There was a more moderate member on the board who timidly argued that we shouldn't go too far with this. She said that, although she has nothing against restricting what children eat at school, the board should not pass rules that affect what they eat at the end of the school day.
A victory for common sense! Tyranny in moderation is always the way to go. Where do they even get the nerve to think that after-school candy consumption is their business at all whatsoever?
The student representative at the meeting asked how this would all be implemented, and the rapid anti-chocolate killjoy sitting in the middle of the conference said we don't know. Other school districts aren't doing this yet, so there's no model to emulate.
Now if you're still reading this, you might wonder, 'Why am I reading this? Why should I care what the hell goes on at the school board in Berkeley ?'
Well, many people don't know this, but Berkeley was one of the first towns in the country, back in the first decade of the 20th century, to introduce patrolling police units and fingerprint databases. I hear that these police state tactics have caught on in other towns.
So don't be surprised if, one day, government schools across America are sugar-free zones and possession of a Butterfinger can land a child expulsion.

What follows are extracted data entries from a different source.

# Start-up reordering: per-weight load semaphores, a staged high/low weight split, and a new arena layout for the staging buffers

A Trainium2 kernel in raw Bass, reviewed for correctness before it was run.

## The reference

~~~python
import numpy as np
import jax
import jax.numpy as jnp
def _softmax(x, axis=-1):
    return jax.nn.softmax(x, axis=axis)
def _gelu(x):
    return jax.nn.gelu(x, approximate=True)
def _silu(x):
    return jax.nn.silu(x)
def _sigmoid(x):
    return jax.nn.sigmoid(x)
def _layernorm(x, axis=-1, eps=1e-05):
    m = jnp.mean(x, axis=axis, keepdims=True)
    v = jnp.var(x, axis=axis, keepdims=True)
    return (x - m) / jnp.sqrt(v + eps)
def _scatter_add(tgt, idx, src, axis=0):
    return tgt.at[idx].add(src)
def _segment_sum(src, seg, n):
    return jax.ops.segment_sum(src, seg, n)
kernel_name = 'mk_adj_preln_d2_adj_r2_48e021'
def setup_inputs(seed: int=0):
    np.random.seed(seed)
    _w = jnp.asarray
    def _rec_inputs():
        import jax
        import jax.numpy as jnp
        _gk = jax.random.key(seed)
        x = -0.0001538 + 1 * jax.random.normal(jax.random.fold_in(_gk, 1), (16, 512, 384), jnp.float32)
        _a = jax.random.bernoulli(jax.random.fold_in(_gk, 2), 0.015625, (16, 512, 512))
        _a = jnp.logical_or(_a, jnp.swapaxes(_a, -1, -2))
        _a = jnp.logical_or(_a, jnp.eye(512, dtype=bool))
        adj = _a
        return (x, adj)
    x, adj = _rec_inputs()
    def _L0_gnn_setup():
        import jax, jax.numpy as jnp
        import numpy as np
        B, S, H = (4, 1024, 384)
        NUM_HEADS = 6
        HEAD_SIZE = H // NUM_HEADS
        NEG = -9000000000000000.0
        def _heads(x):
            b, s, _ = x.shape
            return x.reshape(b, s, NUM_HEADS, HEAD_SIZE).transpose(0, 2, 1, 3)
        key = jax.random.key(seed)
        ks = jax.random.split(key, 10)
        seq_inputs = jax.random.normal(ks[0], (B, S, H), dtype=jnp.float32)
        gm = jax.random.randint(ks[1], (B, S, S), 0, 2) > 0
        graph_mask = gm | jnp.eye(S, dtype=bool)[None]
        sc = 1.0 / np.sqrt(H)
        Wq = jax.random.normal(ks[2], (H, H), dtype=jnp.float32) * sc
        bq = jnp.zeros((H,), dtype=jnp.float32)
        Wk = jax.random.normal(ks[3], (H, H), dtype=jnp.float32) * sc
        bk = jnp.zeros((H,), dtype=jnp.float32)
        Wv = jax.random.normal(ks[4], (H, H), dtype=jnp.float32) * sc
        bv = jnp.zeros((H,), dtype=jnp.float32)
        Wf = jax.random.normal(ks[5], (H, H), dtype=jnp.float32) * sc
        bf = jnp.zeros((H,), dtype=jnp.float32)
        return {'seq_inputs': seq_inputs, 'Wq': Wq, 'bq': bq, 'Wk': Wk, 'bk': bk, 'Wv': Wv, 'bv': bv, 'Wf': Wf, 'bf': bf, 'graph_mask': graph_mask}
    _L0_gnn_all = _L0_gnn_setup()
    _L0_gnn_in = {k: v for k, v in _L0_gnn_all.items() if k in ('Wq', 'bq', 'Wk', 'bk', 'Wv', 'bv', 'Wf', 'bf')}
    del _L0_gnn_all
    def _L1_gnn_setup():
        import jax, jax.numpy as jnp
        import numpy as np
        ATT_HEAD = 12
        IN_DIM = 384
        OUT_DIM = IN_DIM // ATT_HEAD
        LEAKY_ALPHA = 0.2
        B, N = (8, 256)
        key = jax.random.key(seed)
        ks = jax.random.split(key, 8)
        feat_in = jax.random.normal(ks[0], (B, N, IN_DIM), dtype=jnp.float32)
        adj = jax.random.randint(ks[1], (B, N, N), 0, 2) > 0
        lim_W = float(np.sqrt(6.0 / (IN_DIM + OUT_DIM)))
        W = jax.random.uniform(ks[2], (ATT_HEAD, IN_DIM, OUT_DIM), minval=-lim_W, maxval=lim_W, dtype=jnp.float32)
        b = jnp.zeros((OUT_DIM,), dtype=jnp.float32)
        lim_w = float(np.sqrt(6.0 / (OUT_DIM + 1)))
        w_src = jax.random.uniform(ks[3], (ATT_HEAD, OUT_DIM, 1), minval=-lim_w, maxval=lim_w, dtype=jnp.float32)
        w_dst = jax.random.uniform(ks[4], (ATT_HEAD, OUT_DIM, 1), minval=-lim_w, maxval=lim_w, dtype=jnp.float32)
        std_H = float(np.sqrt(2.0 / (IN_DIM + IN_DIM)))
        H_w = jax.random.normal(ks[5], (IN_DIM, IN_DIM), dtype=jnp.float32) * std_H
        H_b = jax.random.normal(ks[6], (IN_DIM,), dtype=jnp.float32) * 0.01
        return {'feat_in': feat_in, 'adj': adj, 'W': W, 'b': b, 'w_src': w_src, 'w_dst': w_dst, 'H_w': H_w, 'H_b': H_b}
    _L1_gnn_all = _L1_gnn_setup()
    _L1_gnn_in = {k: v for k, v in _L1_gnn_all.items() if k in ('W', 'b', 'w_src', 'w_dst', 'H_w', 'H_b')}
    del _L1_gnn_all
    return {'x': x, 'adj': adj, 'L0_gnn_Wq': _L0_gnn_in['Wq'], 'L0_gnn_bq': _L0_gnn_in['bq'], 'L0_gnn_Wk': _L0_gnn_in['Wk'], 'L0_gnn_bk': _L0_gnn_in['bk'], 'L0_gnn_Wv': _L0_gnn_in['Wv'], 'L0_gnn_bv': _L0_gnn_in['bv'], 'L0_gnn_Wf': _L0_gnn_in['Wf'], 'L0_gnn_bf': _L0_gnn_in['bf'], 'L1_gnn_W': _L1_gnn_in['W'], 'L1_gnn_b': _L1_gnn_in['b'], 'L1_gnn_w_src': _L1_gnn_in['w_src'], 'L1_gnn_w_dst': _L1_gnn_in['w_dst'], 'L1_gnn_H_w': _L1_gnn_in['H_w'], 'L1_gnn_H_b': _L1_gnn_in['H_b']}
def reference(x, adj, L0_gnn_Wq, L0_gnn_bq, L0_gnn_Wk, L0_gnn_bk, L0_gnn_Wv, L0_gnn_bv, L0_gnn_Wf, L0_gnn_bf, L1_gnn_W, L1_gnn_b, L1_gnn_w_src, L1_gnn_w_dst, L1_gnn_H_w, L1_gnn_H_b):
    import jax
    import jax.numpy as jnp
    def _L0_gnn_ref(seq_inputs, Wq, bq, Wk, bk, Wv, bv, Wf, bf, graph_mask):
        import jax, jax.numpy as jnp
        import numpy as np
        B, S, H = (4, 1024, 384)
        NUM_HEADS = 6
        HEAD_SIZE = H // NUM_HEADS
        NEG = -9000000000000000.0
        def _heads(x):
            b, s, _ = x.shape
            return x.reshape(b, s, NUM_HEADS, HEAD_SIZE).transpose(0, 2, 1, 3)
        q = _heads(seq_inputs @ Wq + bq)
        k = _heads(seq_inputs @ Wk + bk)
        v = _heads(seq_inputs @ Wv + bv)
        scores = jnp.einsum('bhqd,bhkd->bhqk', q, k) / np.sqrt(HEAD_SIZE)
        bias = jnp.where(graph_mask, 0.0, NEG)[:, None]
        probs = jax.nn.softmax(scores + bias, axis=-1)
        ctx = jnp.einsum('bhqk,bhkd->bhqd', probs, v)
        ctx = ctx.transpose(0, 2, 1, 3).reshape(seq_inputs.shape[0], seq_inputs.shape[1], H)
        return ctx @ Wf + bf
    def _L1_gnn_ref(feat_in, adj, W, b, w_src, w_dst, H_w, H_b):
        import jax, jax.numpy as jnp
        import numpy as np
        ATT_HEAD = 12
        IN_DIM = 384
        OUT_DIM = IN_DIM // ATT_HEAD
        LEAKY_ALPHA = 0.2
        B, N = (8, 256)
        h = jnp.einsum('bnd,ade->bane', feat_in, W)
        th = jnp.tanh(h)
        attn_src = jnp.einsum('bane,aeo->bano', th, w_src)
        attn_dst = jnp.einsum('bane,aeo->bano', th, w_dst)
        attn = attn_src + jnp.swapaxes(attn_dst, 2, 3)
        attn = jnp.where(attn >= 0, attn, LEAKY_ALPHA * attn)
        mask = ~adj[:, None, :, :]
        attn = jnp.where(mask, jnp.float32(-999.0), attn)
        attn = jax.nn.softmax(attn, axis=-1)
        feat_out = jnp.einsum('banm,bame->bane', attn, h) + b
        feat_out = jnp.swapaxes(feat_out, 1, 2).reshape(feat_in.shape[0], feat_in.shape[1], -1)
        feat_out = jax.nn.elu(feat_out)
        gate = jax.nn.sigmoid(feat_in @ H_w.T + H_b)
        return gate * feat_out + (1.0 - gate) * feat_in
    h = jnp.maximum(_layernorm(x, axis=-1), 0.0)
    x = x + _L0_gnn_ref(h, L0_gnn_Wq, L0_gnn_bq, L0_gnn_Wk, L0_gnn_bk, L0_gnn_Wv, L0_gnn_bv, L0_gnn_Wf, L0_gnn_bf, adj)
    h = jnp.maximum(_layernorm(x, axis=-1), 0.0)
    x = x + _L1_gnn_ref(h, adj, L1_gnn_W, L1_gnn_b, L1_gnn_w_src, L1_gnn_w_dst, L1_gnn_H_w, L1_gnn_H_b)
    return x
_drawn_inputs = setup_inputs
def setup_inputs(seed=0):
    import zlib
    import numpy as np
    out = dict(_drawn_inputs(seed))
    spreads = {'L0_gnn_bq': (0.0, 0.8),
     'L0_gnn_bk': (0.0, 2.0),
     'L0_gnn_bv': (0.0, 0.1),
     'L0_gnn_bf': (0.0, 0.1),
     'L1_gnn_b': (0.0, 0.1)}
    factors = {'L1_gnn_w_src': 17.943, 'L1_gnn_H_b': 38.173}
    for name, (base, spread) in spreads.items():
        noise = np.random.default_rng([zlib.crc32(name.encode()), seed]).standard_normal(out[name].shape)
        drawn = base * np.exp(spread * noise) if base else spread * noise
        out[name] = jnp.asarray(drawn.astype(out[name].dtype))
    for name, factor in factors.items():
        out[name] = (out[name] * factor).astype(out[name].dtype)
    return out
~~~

Obviously, candy and candy prohibition are not the fundamental problems with our Prussian school system. This issue is illustrative of some essentials, however.
First off, the school boards see nothing wrong with controlling what children do at school, or even, in some cases, after school. This new absurdity just goes to show why government, which pretends it knows all the answers to every problem, can't be trusted with taking care of children.
Secondly, government officials see nothing wrong with telling children what to consume. This is the drug war and anti-smoking laws taken to their logical extreme.
Thirdly, we shall probably see the War on Fat explode over the next decade or two. What begins in the schools ' places where young Americans learn to accept despotic authority so as not to question the political class when they grow up ' often eventually extends to the general population. And what begins in California often extends to the rest of the country.
This still might seem an insignificant matter to many. But make no mistake: the schools will still direct their youthful inmates to go door-to-door to sell something. They want as much revenue and reach into children's after-school activities as they can muster. The proposed chocolate ban is just an experiment, one of many thousands that the school board sickeningly employs on the children it rules, one of many millions that the government inflicts on the human lab rats that live in its empire.
When the total state comes, all of these school board experiments will have been worth their while, so far as the bureaucrats and rulers are concerned. They're softening up the children now so in the future the imposition of the total state will prove as easy as taking candy from a child.